Moreover, these experts say, the Russian model can be upgraded and modernized in ways that the Italian one cannot, meaning that initial savings to the military budget will be multiplied in the out years. And at the same time, because the Italian models won’t include all the equipment required for operation, the real cost of the deal is greater than Moscow says.
Investigative journalists at “Vzglyad,” Dmitriyev continues, may have found the explanation for this strange deal. It turns out, they say, the Italian company which would sell the armored vehicles to Russia is “a shadow partner of another Russian firm, KamAZ, “whose director in turn is friendly with the leadership of the defense ministry.”
The Arzamas factory, on the other hand, is part of a different military-industrial structure. Thus, KamAZ “is lobbying the interests of a [foreign] partner” against the interests of other Russian firms, and “it is completely possible to assume that as a result, particular functionaries of the ministry will receive some profit” from this “multi-million-dollar contract.”
But the interests of the workers at Arzamas will be ignored. That represents an economic and social tragedy. As of January 2010, wage arrears in Russian firms had reached, according to official figures, 4.1 billion rubles (135 million US dollars), including unpaid back wages in the region where Arzamas is located of 152 million rubles (5 million US dollars).

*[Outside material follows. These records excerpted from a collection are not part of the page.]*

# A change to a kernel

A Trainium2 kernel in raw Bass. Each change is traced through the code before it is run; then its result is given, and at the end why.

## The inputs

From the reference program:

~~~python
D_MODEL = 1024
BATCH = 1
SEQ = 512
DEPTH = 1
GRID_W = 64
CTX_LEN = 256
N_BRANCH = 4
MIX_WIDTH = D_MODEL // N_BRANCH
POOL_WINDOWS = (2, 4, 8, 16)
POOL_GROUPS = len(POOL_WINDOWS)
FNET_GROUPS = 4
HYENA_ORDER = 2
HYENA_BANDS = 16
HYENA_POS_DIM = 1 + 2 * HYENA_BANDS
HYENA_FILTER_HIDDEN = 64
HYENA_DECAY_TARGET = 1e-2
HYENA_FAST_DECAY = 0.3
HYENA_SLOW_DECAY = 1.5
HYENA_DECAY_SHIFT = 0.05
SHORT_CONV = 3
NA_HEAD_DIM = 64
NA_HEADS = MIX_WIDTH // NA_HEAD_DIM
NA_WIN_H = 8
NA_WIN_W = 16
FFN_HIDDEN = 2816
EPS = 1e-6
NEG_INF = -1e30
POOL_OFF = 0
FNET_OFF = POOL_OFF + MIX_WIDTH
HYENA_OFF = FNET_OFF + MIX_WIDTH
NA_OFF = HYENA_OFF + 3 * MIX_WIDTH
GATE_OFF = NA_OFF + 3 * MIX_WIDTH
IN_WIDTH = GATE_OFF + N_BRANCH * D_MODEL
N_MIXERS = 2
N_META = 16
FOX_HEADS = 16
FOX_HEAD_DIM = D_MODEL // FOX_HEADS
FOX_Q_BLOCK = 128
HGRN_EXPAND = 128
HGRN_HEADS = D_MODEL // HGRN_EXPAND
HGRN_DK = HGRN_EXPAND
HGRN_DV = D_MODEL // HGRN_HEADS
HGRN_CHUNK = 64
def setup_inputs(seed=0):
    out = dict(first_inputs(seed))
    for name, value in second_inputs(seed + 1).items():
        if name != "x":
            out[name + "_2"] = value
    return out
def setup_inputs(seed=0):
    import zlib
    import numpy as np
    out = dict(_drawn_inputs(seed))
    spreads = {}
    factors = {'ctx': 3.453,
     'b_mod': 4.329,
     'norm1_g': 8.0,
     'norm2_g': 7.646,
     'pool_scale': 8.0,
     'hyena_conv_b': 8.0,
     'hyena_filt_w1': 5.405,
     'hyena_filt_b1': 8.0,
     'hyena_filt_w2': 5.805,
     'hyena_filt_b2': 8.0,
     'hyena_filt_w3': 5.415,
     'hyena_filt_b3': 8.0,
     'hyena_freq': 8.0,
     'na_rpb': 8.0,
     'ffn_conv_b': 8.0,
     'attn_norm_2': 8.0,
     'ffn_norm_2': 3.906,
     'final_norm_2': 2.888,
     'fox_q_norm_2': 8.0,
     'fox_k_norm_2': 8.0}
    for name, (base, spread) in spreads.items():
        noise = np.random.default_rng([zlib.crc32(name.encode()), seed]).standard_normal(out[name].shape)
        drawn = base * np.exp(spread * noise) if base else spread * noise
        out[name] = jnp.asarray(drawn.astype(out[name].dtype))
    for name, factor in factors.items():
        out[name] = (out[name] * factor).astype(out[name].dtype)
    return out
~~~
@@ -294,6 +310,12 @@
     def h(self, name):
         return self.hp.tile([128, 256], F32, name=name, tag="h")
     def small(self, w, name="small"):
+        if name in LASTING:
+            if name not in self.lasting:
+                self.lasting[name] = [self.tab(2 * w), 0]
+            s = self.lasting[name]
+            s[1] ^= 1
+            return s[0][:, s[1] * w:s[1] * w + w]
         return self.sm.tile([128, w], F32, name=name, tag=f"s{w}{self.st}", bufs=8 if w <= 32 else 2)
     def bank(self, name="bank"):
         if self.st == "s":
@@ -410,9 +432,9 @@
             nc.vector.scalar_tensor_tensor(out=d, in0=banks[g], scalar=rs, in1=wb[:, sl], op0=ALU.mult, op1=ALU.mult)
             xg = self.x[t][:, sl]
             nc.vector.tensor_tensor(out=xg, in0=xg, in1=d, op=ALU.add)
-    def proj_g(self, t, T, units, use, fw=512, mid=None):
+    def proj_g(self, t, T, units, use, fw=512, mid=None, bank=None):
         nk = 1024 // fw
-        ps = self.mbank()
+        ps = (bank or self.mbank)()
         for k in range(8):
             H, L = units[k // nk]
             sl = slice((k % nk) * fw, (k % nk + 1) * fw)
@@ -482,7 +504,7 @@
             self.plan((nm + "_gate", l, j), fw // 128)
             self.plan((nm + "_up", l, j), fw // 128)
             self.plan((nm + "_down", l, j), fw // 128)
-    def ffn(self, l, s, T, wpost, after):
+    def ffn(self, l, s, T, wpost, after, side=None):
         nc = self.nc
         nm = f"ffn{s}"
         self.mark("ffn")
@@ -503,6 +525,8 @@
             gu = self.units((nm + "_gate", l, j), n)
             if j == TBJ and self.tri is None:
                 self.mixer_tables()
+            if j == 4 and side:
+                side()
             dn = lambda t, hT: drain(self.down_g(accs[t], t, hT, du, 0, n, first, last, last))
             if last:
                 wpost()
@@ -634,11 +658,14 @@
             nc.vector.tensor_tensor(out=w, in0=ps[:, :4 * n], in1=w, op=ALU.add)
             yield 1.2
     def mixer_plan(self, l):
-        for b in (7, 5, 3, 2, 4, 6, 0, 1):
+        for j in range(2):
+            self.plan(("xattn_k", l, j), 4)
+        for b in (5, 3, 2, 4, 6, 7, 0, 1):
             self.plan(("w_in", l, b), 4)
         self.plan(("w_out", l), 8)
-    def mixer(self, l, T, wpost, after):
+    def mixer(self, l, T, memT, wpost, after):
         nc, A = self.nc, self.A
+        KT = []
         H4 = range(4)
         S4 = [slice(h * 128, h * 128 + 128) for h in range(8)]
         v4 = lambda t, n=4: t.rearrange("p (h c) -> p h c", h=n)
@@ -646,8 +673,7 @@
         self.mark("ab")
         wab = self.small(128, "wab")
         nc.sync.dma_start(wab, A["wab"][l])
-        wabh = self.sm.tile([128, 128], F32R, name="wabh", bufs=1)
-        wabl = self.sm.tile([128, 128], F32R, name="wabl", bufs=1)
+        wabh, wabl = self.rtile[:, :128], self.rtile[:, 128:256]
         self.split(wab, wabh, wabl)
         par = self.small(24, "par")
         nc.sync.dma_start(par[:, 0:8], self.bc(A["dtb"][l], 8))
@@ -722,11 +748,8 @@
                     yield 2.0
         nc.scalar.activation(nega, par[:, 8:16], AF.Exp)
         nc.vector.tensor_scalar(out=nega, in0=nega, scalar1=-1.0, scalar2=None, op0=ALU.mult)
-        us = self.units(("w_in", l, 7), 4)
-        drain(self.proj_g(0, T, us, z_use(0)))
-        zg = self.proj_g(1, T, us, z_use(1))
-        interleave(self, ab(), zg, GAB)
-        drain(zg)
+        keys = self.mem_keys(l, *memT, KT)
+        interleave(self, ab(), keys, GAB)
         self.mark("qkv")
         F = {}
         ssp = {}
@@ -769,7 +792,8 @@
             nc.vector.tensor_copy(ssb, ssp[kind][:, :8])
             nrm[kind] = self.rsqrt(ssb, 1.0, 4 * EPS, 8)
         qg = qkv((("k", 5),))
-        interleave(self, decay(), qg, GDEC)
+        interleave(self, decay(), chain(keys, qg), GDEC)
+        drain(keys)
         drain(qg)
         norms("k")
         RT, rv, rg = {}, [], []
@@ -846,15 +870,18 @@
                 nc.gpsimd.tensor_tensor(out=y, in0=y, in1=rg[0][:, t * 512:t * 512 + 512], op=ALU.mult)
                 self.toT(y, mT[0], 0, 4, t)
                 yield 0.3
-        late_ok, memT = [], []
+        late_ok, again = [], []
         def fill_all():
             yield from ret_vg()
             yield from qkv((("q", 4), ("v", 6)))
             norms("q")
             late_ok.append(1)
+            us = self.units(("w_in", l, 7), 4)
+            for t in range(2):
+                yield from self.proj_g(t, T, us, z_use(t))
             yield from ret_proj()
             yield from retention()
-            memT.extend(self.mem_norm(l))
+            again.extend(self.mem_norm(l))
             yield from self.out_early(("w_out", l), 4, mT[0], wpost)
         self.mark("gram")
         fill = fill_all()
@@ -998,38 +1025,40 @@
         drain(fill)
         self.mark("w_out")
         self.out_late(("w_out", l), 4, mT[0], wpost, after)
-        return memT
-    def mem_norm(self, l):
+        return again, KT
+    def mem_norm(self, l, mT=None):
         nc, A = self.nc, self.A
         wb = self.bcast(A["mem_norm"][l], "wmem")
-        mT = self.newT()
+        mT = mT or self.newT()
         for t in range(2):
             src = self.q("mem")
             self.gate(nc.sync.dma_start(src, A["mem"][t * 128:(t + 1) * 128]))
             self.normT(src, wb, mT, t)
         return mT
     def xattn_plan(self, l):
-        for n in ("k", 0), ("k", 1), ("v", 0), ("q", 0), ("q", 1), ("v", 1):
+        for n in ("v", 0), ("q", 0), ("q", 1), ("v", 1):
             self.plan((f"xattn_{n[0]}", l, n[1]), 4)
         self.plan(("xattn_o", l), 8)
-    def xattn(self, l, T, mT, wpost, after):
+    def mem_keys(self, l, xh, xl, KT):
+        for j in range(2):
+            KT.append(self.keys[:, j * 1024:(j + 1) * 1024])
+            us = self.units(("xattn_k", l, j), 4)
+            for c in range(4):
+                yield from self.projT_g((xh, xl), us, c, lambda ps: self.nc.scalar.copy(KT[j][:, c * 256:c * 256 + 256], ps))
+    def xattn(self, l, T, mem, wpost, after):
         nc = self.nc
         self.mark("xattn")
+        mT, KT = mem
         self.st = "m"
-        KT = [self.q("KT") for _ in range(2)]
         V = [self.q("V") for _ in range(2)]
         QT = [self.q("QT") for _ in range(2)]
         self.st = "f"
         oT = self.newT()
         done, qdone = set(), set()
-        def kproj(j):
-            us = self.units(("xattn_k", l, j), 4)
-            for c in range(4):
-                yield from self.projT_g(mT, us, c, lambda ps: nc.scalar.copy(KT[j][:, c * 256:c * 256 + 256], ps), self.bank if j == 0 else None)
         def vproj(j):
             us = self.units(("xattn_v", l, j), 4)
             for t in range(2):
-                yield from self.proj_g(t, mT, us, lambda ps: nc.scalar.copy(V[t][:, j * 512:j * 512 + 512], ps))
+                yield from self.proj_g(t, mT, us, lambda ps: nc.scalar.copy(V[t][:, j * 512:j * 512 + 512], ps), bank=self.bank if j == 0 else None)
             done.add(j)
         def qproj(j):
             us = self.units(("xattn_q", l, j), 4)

Moreover, Russian unemployment, which already stands at between eight and nine million, may now increase, Aleksandr Shershukov, the secretary of the Federation of Independent Trade Unions says, if the Italian deal goes through and there is no work for the employees of the Arzamas plant.

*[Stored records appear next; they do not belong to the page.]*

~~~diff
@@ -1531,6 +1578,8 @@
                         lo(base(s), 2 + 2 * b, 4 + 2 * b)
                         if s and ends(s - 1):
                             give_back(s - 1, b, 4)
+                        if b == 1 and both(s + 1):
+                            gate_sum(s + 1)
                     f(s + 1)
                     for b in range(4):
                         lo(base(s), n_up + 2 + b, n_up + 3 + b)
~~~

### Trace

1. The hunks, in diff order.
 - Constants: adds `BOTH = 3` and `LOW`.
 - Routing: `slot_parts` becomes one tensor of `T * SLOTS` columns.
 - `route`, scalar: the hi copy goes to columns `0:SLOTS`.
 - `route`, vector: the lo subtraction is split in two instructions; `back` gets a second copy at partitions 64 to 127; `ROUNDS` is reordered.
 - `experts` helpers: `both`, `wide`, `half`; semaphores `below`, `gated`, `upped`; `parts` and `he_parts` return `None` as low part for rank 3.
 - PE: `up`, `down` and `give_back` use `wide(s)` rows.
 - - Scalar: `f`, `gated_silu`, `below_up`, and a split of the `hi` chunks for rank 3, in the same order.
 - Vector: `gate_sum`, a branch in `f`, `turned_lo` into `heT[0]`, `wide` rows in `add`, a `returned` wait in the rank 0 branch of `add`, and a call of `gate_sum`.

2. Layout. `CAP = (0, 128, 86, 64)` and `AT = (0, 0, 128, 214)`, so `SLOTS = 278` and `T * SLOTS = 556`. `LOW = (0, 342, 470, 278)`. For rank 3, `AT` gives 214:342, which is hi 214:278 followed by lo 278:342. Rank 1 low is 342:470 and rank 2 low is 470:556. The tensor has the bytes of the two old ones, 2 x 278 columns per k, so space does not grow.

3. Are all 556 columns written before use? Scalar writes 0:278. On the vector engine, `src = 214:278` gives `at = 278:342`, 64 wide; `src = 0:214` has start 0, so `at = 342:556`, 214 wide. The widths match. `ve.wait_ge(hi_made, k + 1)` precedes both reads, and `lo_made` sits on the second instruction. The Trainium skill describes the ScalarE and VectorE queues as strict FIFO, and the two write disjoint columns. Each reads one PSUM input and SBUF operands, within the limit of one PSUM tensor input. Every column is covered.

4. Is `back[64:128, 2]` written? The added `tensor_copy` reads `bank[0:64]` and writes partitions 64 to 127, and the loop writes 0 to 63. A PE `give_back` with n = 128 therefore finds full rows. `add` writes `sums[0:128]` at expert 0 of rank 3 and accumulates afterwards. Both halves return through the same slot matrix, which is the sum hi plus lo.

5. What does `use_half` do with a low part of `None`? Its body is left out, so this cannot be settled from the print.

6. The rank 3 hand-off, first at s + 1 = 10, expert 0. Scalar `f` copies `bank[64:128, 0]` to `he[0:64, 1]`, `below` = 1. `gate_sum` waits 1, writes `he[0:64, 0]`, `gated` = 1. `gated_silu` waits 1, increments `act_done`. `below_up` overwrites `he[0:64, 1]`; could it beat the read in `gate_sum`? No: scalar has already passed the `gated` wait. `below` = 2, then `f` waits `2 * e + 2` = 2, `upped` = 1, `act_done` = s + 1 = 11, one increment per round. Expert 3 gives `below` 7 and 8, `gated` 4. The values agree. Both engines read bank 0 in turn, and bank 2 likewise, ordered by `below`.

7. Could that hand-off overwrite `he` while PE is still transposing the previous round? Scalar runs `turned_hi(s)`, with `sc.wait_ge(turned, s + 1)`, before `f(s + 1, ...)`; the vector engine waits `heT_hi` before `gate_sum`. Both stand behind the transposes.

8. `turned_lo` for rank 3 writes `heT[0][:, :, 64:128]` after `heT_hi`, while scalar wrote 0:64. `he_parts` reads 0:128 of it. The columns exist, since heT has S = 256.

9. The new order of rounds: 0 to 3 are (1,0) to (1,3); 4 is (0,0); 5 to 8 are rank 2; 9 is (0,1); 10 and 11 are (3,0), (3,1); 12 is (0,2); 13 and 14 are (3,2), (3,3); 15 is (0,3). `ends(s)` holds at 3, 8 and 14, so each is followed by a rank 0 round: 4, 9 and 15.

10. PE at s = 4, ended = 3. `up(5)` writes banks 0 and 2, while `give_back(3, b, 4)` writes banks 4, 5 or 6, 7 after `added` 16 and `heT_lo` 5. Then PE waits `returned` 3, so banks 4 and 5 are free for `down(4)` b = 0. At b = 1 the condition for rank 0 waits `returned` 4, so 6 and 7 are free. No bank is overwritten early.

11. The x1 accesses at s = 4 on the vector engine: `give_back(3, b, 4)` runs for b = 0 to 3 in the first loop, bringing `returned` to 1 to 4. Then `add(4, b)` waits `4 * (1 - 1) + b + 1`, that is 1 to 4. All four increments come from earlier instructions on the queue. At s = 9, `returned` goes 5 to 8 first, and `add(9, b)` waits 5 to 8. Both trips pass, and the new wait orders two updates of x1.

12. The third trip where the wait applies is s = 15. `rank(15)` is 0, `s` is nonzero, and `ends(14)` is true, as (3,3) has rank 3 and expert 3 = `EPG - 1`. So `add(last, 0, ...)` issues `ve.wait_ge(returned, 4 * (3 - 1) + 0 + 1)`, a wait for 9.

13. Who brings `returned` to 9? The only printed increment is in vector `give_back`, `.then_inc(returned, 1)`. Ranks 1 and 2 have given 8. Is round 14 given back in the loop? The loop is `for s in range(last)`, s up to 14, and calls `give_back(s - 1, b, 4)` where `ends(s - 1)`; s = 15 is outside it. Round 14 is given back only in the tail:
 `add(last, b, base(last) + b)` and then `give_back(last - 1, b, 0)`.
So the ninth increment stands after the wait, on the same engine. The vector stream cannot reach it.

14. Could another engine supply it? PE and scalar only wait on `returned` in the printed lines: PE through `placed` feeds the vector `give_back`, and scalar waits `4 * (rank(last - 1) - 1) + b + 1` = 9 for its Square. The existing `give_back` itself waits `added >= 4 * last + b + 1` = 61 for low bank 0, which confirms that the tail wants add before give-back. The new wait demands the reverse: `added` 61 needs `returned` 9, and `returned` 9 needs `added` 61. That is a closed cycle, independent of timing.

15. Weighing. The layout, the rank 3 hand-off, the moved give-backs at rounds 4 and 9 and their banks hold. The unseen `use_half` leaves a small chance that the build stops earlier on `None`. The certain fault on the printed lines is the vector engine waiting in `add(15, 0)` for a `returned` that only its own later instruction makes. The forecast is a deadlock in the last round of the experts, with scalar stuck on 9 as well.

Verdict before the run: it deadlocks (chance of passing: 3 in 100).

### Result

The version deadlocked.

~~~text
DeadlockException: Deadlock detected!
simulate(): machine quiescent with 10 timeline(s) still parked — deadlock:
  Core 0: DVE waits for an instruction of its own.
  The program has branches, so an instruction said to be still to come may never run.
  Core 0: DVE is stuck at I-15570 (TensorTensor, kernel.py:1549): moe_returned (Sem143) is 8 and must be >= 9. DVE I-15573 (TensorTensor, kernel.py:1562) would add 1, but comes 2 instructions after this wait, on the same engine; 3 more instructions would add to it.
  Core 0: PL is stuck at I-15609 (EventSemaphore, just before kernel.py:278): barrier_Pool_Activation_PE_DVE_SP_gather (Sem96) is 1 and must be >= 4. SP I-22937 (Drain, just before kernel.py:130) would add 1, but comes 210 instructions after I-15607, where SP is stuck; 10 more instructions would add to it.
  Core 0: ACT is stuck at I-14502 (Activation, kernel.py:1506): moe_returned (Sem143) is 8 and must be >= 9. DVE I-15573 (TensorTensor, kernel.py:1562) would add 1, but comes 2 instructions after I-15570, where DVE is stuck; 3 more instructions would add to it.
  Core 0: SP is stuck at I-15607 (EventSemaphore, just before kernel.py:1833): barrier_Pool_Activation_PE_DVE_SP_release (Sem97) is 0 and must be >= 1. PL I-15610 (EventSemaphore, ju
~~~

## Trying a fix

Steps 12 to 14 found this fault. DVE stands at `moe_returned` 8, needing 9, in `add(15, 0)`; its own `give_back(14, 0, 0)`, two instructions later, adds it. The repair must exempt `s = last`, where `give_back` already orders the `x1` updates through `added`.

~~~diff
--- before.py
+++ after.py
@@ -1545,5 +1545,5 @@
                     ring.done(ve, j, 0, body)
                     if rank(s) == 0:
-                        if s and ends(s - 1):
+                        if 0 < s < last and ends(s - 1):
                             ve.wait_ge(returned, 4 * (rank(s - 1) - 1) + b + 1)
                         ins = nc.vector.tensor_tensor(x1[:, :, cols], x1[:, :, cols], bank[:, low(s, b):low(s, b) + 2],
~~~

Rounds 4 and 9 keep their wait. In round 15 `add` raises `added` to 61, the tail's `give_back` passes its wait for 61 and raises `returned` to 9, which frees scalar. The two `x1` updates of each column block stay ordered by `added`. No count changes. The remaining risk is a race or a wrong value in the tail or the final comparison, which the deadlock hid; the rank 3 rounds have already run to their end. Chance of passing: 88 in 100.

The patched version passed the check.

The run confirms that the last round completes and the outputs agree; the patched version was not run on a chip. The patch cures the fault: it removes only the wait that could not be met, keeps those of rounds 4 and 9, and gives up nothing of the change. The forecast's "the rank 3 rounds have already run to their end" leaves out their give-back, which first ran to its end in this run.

Russian arms purchases abroad may seem to be either a small problem or even from some perspectives a positive development, especially compared to Russian arms sales abroad. But these purchases have the potential to create a very serious political problem for the Russian powers that be because they bring together three different sets of concerns and political groups.
First, such purchases represent yet another attack on Russian pride. As Svetlana Savitskaya (KPRF), deputy head of the Duma Defense Committee, puts it, she “won’t be surprises if several years from now, they will tell us” that we have to put more Russians out of work and purchase even more military equipment abroad.
Second, such purchases represent a threat to Russia’s defense industry and its allies in the defense ministry, an alliance that may be further strengthened and prompted to go into action by these purchases which many members of these two groups will view not only as unsettling and insulting but a direct threat to their own futures.
And third, the linkage of such purchases and the unemployment they cause to corruption in the upper reaches of the powers that be is likely to bring together class and nationalist outrage, something that Russian opposition leaders may seek to exploit and that the Russian government will ignore at its peril.